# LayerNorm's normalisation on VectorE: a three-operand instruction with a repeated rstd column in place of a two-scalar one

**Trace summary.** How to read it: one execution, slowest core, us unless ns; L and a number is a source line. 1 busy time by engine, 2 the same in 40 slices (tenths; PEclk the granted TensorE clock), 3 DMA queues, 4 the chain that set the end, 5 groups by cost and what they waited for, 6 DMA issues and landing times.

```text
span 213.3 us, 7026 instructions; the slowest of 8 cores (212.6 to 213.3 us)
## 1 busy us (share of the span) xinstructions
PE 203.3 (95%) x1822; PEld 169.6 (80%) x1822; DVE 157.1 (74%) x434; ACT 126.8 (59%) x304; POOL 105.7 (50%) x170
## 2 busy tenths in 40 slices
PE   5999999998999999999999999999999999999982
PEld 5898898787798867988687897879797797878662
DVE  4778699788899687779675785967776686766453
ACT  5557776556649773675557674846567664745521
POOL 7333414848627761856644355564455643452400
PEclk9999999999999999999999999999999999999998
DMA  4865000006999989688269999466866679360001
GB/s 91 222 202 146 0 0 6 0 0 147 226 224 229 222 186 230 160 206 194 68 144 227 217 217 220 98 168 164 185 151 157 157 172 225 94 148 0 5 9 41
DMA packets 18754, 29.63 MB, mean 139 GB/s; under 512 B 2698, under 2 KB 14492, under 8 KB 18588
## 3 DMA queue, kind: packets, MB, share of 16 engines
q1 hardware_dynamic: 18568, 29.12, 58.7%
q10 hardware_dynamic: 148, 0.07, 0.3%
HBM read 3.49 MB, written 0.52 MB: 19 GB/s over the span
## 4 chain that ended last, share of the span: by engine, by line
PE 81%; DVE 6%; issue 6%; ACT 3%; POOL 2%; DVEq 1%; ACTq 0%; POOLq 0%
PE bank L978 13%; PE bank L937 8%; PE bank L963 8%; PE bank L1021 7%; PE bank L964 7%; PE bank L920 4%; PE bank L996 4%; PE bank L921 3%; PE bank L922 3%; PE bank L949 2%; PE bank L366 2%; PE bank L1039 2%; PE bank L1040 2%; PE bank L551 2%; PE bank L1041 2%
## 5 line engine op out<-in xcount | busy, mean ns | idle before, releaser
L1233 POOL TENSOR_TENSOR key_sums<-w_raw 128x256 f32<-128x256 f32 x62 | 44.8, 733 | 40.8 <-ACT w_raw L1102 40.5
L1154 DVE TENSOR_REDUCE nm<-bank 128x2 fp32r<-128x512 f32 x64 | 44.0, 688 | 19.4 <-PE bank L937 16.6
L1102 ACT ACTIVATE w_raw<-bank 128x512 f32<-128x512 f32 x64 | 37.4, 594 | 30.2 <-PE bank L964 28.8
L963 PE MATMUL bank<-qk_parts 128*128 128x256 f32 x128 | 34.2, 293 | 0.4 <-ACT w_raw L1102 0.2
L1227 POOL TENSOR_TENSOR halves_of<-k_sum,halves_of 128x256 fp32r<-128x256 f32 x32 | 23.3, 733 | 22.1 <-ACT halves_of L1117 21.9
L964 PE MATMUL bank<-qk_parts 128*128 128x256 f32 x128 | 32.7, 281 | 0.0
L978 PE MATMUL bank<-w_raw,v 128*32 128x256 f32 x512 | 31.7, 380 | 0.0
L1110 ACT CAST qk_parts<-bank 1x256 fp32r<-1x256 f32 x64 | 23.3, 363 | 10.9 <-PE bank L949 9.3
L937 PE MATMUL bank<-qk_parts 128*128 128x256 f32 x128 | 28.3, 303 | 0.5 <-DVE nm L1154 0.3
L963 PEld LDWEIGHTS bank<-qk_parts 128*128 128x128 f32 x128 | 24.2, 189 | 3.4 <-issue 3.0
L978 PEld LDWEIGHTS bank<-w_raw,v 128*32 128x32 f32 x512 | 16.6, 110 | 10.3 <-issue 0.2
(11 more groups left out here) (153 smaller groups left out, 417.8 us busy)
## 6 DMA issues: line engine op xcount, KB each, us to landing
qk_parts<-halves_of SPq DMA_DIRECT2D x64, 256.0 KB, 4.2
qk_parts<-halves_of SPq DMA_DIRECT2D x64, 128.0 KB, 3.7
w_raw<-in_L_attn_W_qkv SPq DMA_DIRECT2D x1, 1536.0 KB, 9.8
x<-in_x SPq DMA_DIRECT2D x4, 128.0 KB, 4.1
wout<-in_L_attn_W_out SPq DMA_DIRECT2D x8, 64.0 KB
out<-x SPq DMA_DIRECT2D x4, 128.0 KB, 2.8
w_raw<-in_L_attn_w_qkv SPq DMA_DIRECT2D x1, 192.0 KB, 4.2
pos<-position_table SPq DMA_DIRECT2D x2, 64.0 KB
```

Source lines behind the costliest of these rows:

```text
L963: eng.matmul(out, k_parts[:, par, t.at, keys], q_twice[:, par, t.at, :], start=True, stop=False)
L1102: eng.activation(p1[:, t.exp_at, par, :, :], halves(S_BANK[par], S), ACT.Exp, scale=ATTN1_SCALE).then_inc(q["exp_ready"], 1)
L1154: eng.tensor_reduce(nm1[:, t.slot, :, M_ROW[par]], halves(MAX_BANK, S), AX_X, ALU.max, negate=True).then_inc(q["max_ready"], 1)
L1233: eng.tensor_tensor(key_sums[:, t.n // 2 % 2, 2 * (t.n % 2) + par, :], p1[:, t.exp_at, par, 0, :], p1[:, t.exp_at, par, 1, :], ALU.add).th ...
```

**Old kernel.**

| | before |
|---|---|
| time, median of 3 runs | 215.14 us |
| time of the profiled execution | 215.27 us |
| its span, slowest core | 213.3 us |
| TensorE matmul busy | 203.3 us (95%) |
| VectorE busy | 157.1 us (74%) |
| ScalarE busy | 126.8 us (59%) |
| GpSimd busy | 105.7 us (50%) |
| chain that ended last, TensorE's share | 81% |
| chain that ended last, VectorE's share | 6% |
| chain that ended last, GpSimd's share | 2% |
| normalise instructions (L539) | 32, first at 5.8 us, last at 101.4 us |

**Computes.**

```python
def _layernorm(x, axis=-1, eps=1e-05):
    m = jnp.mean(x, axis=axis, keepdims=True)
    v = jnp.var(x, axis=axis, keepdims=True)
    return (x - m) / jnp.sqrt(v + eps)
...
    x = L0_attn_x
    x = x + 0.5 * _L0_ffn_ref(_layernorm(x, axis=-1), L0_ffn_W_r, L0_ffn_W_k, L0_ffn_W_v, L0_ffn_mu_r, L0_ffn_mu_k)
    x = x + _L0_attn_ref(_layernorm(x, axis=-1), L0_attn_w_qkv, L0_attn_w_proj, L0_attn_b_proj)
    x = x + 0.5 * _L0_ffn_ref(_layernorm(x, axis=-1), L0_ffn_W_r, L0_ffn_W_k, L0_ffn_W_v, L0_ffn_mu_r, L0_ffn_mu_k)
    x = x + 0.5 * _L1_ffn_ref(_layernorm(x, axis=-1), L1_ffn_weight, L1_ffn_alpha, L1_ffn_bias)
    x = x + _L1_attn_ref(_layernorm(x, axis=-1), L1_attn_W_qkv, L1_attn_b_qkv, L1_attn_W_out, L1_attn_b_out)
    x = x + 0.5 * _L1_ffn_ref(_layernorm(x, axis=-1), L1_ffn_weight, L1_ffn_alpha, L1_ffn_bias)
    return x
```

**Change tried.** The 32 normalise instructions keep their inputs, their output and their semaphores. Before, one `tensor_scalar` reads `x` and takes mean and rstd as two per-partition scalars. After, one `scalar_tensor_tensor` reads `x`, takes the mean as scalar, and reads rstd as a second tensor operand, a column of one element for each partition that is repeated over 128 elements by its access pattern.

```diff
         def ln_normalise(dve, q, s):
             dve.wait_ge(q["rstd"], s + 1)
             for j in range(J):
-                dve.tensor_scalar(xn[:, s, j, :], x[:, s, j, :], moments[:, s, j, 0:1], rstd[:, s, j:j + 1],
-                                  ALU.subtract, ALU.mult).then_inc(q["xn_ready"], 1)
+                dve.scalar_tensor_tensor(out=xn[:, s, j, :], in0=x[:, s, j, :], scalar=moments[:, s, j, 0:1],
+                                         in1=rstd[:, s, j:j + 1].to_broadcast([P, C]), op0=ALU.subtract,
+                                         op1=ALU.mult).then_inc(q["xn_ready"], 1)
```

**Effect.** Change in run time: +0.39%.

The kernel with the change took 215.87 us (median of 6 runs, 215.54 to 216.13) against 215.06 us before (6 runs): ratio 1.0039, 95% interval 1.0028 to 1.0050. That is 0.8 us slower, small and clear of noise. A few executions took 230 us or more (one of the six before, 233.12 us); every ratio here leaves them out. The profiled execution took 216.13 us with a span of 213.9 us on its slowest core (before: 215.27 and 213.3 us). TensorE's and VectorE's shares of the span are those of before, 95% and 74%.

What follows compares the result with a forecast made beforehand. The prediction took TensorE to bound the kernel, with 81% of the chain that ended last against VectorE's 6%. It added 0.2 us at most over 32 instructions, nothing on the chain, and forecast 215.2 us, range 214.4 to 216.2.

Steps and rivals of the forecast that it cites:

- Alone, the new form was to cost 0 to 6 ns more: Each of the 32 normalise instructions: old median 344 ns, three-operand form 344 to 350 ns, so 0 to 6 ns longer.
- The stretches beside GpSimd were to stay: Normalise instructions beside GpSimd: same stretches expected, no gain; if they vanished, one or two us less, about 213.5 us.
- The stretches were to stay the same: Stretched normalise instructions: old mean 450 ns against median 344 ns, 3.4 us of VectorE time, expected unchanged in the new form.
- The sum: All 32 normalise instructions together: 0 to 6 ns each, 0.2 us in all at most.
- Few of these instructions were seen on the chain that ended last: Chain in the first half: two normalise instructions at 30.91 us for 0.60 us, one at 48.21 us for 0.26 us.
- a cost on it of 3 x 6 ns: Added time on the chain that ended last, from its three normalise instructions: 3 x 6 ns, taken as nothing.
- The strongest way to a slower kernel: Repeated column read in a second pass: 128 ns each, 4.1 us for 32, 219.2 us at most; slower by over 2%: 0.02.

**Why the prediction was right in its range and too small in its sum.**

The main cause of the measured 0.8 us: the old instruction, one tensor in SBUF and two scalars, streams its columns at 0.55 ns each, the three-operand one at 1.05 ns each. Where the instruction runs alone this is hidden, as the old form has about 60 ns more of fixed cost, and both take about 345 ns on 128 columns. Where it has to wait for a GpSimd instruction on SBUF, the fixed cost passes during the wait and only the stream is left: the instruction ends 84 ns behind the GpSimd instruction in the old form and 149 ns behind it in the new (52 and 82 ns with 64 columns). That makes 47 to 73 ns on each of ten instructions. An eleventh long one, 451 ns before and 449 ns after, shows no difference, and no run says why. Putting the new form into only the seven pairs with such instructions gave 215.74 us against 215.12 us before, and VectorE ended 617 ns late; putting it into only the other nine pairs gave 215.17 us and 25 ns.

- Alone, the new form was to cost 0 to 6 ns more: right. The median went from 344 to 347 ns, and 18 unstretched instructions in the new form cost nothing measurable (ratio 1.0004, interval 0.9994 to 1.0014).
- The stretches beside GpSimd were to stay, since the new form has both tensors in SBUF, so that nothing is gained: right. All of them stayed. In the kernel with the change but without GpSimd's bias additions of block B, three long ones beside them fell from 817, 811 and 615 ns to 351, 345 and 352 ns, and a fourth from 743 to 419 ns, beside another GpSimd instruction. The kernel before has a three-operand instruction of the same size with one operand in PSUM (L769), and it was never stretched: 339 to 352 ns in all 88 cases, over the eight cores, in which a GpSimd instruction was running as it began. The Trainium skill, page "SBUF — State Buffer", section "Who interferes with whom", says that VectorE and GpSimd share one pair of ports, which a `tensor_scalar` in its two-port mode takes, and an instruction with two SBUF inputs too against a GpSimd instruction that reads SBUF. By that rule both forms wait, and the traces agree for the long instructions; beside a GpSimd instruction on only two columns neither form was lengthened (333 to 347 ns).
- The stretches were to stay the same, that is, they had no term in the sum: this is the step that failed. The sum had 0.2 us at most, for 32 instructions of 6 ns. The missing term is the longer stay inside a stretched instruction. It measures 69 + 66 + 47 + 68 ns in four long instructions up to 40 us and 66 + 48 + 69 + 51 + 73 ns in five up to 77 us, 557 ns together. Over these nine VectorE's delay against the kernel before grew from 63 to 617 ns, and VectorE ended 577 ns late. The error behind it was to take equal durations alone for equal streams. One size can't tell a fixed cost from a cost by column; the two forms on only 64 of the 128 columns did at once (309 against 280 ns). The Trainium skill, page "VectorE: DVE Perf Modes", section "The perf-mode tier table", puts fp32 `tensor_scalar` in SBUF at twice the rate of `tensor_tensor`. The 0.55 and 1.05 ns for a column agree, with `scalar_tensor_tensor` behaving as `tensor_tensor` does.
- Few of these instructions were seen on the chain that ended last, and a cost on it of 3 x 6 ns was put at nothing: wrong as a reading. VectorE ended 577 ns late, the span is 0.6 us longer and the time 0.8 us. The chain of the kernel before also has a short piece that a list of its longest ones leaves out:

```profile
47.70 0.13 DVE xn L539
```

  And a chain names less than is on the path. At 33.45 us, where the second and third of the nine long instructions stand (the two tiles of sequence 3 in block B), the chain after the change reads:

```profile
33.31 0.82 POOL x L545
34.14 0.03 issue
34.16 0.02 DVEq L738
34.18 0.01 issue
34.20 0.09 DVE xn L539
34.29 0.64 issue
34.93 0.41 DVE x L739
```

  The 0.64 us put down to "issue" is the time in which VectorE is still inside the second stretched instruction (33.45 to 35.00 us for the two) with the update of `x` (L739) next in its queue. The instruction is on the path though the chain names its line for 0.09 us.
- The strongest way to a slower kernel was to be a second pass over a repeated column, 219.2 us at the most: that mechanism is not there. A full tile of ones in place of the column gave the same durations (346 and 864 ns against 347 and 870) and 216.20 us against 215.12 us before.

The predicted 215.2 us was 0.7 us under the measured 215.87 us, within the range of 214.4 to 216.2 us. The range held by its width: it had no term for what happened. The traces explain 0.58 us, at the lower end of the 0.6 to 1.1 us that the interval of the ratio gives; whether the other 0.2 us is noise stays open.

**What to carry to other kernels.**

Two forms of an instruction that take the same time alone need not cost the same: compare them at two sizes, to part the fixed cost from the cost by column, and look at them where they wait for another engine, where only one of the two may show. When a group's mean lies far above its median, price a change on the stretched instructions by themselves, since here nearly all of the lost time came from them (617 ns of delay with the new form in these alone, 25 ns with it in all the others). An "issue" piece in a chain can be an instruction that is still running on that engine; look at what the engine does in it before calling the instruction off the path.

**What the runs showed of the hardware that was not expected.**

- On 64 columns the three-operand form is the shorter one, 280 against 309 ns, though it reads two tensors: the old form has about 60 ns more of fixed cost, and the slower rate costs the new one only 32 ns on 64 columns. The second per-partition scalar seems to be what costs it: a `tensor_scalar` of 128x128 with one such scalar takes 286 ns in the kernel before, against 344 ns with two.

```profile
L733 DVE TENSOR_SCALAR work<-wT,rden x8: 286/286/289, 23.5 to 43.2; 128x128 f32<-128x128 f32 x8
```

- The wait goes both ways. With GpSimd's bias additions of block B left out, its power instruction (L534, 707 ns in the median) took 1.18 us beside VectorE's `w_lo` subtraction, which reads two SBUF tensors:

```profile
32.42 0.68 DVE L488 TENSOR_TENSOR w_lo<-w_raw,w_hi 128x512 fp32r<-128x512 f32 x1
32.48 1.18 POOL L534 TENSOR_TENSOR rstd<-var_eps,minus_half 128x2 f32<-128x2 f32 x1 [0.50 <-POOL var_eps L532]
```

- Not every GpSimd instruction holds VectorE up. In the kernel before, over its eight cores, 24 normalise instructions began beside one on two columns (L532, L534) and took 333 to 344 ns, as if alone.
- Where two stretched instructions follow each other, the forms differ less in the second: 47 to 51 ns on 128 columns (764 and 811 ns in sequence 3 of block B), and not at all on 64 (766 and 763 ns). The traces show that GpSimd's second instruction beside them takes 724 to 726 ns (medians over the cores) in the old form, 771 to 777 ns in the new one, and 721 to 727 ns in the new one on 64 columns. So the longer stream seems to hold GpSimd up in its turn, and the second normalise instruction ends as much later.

----

Using the listing above, return all lines where the word "LDWEIGHTS" occurs.

L963 PEld LDWEIGHTS bank<-qk_parts 128*128 128x128 f32 x128 | 24.2, 189 | 3.4 <-issue 3.0
L978 PEld LDWEIGHTS bank<-w_raw,v 128*32 128x32 f32 x512 | 16.6, 110 | 10.3 <-issue 0.2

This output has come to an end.